The potential for conflict with Iran and commodity traders positioning themselves for Friday’s WASDE dominated the markets for most of the week. The report overpowered those factors in the final hours of the last session. For the week, March wheat gained a dime. The nearby corn contract had been trending lower but ended flat in the wake of the report. The March soybean contract whip-sawed its way through the week. A 13 percent decline in year-over-year soybean stocks helped add a nickel. March meal gained $2.30 cents per ton. Cotton continued a 7-week rally as the March contract gained $2.11 per hundredweight. Over in the dairy parlor, February Class III milk futures fell 6 cents. The livestock sector was mixed as the February cattle contract gained $2.70, March feeders put on $4.77 and the February lean hog contract shed $1.30. In the currency markets, the U.S. Dollar index was up 51 ticks. February crude oil dropped $3.97 per barrel. COMEX Gold added $10.10 per ounce. And the Goldman Sachs Commodity Index plummeted more than 15 points to finish at 429.15. Joining us now to offer insight on these and other trends is one of our regular market analysts, Dan Hueber. Dan, welcome back.

Hueber: Thanks very much, great to be here.

Howell: Dan, we had a couple of reports really that happened this week, kind of non-event maybe and I want to get to that here starting off with what happened in the winter wheat seedings this week. It seemed like that was a friendly sign for the markets but we didn't really see a lot of movement on Friday.

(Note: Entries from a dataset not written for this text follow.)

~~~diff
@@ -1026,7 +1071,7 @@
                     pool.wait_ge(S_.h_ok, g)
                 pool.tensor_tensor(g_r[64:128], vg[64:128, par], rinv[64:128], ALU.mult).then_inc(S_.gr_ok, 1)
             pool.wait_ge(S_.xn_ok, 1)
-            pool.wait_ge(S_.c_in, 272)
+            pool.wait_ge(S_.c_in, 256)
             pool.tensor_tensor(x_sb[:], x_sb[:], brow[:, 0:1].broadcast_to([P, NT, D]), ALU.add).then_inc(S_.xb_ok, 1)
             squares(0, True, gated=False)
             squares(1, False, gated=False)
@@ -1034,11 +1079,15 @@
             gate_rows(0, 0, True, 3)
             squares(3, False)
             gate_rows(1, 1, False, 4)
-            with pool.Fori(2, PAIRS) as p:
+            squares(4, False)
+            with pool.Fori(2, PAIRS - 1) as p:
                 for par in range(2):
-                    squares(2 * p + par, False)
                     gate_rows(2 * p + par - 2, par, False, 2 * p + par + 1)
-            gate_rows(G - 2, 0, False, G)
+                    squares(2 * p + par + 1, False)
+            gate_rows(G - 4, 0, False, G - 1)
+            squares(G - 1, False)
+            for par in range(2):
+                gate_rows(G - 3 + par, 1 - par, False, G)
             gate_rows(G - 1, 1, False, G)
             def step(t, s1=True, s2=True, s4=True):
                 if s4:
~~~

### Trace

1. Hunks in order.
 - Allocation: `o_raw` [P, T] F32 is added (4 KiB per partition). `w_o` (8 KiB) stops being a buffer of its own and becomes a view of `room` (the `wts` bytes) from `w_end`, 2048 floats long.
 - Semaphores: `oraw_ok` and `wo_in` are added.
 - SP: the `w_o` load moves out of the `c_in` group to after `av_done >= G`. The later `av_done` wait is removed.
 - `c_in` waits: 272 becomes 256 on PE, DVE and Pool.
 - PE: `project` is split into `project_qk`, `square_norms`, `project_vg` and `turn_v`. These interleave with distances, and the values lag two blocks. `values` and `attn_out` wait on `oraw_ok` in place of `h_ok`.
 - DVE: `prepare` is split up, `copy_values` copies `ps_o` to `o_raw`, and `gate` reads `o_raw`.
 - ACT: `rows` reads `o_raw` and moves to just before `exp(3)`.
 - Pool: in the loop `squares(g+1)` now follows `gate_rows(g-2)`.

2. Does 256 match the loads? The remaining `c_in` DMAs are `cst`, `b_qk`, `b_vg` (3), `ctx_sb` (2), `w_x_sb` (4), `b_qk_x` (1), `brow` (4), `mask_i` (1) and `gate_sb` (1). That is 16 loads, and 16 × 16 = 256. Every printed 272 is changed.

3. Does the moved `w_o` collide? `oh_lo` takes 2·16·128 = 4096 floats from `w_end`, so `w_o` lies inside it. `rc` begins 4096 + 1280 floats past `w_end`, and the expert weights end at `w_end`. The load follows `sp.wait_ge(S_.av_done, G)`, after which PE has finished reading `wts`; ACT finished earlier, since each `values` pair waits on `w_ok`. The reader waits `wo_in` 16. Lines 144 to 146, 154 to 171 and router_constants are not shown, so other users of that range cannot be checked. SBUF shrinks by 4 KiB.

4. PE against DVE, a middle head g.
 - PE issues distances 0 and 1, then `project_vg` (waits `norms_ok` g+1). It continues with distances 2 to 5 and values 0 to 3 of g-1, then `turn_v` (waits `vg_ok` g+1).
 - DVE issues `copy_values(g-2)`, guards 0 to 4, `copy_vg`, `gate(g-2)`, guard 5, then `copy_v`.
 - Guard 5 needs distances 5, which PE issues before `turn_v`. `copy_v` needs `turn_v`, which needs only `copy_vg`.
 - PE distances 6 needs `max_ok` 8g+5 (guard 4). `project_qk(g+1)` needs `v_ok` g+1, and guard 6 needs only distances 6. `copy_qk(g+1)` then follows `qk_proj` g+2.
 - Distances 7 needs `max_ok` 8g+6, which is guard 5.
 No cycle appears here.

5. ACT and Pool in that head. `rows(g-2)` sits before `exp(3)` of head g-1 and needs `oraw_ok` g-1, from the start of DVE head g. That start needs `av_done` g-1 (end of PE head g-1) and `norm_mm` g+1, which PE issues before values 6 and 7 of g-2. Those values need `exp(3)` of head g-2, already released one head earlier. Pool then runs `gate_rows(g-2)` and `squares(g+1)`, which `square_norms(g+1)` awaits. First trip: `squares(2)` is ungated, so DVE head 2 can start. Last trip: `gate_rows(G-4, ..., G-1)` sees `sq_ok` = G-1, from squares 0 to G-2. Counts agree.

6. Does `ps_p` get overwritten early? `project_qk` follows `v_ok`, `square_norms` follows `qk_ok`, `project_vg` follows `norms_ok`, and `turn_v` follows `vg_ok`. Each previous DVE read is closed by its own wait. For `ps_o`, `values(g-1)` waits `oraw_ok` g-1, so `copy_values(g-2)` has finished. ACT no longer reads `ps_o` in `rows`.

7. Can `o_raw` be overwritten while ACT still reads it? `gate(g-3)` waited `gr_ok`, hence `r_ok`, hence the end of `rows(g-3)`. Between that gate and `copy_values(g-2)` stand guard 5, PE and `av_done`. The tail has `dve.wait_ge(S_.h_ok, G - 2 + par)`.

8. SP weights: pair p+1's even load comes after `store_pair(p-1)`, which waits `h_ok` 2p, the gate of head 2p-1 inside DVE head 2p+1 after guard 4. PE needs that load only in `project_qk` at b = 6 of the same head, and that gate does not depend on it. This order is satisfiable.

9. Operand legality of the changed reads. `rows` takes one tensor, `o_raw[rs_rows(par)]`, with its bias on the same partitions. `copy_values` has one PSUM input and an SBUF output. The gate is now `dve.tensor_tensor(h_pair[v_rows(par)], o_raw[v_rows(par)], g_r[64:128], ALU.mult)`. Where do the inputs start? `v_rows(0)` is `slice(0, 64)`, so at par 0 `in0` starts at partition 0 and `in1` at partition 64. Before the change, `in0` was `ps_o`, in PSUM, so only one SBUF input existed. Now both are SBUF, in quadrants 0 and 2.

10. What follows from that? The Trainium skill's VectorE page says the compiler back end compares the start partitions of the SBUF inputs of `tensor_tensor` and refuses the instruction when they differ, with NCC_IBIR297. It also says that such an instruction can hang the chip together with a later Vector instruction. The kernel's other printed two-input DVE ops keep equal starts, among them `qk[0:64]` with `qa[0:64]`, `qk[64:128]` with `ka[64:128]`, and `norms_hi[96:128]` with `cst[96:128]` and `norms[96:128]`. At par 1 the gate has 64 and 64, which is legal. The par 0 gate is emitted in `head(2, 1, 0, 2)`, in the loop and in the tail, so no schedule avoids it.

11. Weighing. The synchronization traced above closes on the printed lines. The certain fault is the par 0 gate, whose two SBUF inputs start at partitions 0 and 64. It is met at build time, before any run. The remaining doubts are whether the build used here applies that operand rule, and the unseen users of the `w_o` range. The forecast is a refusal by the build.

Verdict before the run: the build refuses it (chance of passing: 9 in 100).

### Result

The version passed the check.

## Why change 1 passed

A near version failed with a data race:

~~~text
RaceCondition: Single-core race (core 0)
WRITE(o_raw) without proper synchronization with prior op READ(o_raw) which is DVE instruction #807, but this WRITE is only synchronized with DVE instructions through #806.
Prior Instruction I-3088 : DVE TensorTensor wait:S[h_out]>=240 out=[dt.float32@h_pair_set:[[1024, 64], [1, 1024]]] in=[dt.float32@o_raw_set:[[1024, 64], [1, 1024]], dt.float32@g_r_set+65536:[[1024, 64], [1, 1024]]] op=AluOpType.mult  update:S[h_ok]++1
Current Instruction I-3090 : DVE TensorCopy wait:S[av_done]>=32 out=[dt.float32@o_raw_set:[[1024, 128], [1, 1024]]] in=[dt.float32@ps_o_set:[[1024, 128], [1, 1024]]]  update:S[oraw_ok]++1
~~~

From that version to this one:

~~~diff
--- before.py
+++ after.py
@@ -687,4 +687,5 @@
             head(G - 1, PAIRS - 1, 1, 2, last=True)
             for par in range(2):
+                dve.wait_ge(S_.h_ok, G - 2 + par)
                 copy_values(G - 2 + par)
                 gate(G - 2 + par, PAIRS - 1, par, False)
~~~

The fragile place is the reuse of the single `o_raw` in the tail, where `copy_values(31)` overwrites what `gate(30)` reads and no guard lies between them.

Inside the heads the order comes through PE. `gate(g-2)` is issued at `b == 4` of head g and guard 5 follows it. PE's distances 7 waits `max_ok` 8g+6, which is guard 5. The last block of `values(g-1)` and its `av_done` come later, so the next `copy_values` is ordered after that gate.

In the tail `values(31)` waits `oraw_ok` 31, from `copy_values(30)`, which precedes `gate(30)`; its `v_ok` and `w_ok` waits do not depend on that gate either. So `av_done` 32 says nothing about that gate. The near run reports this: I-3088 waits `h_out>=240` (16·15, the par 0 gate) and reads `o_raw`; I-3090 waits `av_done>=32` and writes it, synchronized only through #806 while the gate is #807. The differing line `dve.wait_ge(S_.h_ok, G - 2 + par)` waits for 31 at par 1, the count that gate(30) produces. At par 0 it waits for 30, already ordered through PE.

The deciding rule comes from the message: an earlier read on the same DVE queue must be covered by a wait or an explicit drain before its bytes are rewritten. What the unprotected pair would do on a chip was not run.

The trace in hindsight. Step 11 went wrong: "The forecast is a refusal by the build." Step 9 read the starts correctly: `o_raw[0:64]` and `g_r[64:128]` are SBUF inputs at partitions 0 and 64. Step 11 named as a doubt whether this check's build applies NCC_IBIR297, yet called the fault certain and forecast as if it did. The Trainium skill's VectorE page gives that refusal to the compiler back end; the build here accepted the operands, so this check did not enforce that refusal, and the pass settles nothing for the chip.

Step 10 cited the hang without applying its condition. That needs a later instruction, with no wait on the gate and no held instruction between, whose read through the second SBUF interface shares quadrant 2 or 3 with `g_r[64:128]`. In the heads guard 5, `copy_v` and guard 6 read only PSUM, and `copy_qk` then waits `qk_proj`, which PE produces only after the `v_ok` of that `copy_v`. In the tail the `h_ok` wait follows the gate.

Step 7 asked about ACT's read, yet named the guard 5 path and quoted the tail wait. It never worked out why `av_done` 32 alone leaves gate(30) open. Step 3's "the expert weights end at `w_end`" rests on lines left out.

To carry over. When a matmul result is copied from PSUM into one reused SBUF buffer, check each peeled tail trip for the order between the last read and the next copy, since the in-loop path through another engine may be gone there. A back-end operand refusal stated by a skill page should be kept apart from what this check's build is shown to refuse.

Hueber: And again, I don't think it was a major shocker by any stretch of the imagination. We're already looking at 100 year lows as far as acreage is concerned so I think that just really kind of reconfirmed what was out there. And you had a little mixed news from other parts of the world. We certainly know that there's major, major issues in Australia, but I think that has been kind of digested into the market, then you turn around and Argentina actually boosted, I should say the Buenos Aires Grain Exchange boosted acreage there just a touch. So all the two just seem to conflict with each other a little bit and left us a little flat footed, although the wheat market certainly has done well over the last month, month and a half. So I think it's finally starting to show life and recognizing that yes, there's not perfection around the world by any stretch of the imagination.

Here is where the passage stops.